Patients and methods: A randomized, double-masked, placebo-controlled, 4 way crossover study was conducted at a single center, using cannabis-based medicinal extract of Delta-9-THC and CBD. Six patients with ocular hypertension or early primary open angle glaucoma received a single sublingual dose at 8 AM of 5 mg Delta-9-THC, 20 mg CBD, 40 mg CBD, or placebo. Main outcome measure was IOP. Secondary outcomes included visual acuity, vital signs, and psychotropic effects.

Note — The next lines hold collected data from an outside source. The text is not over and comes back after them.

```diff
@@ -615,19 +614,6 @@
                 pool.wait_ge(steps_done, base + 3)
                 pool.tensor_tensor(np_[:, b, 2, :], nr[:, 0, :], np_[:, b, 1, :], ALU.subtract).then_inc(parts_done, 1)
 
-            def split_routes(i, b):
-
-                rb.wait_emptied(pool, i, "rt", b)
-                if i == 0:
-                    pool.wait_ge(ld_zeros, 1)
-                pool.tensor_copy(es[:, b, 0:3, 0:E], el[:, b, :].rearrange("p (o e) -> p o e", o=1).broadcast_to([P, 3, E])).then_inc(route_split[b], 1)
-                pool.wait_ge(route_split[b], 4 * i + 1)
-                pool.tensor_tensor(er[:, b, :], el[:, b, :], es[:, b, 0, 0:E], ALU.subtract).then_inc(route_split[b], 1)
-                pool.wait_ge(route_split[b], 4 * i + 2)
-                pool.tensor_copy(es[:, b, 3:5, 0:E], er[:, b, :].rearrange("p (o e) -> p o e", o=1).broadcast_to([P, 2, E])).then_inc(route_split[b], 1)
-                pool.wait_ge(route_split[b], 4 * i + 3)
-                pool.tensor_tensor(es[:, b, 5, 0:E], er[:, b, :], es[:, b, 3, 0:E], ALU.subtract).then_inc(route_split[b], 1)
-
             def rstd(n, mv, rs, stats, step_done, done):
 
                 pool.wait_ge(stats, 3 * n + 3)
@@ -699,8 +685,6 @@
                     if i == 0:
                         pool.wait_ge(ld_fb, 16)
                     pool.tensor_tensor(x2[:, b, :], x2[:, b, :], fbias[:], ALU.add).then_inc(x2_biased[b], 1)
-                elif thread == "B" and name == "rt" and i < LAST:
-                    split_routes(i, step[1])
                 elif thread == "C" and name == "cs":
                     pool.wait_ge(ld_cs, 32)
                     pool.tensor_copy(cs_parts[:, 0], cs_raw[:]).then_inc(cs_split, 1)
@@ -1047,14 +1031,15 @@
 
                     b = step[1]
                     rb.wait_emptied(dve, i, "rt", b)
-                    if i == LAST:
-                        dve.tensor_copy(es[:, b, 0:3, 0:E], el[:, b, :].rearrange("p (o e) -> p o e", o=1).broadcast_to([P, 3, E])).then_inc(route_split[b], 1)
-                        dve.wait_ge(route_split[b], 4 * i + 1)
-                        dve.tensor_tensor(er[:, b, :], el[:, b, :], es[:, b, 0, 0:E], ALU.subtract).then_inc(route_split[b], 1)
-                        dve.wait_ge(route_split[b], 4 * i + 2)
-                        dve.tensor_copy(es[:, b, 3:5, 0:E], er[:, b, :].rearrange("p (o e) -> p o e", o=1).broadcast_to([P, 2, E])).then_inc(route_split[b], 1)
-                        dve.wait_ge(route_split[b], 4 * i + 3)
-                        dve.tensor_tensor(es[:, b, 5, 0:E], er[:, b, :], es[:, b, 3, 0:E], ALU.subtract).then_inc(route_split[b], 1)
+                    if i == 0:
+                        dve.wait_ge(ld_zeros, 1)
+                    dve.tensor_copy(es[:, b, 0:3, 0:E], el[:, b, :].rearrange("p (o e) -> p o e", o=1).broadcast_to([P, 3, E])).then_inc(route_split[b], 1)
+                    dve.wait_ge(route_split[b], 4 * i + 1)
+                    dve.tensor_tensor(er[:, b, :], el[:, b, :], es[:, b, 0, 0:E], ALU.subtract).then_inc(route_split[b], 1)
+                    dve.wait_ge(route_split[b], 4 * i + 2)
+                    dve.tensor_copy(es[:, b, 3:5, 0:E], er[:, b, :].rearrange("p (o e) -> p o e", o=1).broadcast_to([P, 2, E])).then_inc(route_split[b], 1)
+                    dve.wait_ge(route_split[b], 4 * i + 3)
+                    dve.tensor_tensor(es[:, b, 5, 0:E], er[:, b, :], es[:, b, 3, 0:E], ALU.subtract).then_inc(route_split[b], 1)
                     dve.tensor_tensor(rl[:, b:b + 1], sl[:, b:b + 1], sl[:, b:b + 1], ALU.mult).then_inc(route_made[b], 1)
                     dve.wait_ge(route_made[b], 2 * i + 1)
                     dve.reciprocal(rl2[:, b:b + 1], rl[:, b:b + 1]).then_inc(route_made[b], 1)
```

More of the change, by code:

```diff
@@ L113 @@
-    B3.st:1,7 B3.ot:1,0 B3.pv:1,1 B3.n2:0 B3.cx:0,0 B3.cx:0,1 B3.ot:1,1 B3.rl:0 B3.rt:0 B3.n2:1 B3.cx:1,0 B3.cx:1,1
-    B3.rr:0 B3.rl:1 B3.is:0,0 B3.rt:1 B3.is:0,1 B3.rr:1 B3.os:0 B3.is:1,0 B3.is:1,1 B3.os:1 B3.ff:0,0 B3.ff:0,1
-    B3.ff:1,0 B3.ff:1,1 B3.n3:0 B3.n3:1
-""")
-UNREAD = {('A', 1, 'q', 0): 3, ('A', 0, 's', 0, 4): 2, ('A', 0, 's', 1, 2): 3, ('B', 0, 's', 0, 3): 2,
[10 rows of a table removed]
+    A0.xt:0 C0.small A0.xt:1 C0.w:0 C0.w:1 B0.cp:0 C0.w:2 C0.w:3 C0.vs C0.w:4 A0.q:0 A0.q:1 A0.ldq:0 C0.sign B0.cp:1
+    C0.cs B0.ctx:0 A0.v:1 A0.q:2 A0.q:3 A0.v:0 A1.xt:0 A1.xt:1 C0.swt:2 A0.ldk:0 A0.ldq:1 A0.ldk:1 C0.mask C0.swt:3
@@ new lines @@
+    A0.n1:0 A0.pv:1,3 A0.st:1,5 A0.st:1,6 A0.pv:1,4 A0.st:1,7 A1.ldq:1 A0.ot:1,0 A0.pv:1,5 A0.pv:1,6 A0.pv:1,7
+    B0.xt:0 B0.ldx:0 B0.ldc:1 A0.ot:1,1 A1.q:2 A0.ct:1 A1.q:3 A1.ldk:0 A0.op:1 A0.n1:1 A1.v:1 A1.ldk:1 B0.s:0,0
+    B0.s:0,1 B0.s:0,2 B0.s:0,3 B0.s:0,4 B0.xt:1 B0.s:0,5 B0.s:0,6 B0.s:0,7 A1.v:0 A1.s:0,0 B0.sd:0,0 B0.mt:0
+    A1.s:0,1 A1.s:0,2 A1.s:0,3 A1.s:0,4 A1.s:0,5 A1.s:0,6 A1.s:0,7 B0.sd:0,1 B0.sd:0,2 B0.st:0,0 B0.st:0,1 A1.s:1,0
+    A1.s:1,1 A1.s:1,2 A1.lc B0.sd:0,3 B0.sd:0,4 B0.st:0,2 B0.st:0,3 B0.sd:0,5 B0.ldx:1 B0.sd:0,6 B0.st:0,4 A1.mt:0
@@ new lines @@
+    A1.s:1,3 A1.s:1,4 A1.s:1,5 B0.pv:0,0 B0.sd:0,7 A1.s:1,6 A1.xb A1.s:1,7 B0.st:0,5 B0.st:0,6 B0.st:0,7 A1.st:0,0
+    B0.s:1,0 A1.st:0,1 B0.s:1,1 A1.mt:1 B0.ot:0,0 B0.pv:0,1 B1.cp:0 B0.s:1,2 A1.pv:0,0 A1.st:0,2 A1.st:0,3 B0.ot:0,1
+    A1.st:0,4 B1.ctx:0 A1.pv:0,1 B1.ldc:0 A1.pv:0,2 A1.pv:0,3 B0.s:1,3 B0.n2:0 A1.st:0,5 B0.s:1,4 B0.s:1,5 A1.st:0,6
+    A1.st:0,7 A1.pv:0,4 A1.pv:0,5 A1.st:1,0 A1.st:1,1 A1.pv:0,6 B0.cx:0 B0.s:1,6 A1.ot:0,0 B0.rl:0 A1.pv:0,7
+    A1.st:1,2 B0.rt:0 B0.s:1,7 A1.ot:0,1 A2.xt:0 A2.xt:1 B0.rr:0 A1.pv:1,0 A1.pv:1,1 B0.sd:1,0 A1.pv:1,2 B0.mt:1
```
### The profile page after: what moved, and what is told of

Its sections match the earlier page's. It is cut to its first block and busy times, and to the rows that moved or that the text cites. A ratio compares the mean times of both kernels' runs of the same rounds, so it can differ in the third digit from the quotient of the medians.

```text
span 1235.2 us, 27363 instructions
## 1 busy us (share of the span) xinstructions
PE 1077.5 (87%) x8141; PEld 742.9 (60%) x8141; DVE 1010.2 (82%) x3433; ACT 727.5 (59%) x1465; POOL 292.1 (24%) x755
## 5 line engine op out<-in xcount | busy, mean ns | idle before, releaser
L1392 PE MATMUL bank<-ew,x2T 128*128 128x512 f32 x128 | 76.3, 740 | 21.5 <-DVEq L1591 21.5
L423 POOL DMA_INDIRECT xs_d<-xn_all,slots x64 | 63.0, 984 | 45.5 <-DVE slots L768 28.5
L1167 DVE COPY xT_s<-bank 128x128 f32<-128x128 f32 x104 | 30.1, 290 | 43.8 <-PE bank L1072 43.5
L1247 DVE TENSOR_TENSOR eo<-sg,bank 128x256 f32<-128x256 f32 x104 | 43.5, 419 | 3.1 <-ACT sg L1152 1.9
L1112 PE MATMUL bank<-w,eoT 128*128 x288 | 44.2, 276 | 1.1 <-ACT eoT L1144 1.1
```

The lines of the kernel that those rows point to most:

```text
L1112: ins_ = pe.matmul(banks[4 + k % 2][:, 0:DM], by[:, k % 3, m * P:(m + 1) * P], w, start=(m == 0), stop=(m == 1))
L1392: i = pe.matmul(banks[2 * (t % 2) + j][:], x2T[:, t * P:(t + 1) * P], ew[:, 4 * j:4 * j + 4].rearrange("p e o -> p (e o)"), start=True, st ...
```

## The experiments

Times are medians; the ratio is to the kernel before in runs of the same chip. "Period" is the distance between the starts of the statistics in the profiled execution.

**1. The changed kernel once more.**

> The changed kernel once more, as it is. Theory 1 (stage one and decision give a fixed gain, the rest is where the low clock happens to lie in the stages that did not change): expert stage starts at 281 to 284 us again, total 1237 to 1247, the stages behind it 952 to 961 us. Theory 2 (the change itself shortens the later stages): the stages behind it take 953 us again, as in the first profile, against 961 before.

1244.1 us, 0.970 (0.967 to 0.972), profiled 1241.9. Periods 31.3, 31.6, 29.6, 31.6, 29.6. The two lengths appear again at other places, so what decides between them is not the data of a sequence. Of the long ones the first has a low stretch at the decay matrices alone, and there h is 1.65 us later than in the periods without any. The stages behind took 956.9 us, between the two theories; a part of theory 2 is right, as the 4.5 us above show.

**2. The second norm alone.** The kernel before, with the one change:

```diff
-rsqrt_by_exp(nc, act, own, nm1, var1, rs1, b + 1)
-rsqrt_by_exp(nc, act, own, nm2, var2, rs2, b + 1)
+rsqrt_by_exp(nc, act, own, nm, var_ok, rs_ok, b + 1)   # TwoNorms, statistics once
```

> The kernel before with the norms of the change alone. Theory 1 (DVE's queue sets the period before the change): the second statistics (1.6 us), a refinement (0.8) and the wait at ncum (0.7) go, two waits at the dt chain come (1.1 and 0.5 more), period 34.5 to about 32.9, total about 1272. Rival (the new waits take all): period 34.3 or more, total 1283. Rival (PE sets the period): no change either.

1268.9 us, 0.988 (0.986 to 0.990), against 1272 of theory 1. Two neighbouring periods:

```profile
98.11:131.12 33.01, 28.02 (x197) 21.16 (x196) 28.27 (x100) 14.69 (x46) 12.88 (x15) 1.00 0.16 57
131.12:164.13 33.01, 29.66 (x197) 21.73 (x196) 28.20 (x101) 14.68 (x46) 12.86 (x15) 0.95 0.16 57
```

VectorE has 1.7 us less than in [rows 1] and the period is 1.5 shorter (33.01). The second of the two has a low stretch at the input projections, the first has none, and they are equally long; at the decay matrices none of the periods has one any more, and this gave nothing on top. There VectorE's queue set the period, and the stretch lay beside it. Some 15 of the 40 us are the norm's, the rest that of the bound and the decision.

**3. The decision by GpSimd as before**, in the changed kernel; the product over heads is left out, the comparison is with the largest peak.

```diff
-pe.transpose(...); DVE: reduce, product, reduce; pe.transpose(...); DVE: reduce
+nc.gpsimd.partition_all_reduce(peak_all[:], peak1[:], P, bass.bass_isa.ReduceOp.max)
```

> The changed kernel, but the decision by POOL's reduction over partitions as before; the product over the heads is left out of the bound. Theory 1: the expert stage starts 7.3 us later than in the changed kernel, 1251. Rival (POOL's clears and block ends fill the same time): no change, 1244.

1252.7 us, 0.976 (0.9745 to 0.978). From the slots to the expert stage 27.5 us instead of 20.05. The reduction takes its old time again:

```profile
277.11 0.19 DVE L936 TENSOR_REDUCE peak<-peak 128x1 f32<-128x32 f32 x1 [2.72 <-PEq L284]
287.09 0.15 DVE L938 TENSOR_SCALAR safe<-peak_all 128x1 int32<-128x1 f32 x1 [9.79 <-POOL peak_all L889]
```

Results: Two hours after sublingual administration of 5 mg Delta-9-THC, the IOP was significantly lower than after placebo (23.5 mm Hg vs. 27.3 mm Hg, P=0.026). The IOP returned to baseline level after the 4-hour IOP measurement. CBD administration did not reduce the IOP at any time. However, the higher dose of CBD (40 mg) produced a transient elevation of IOP at 4 hours after administration, from 23.2 to 25.9 mm Hg (P=0.028). Vital signs and visual acuity were not significantly changed. One patient experienced a transient and mild paniclike reaction after Delta-9-THC administration.

Conclusions: A single 5 mg sublingual dose of Delta-9-THC reduced the IOP temporarily and was well tolerated by most patients. Sublingual administration of 20 mg CBD did not reduce IOP, whereas 40 mg CBD produced a transient increase IOP rise.

A single 5 mg sublingual dose of Delta-9-THC reduced the IOP temporarily and was well tolerated by most patients. Sublingual administration of 20 mg CBD did not reduce IOP, whereas 40 mg CBD produced a transient increase IOP rise.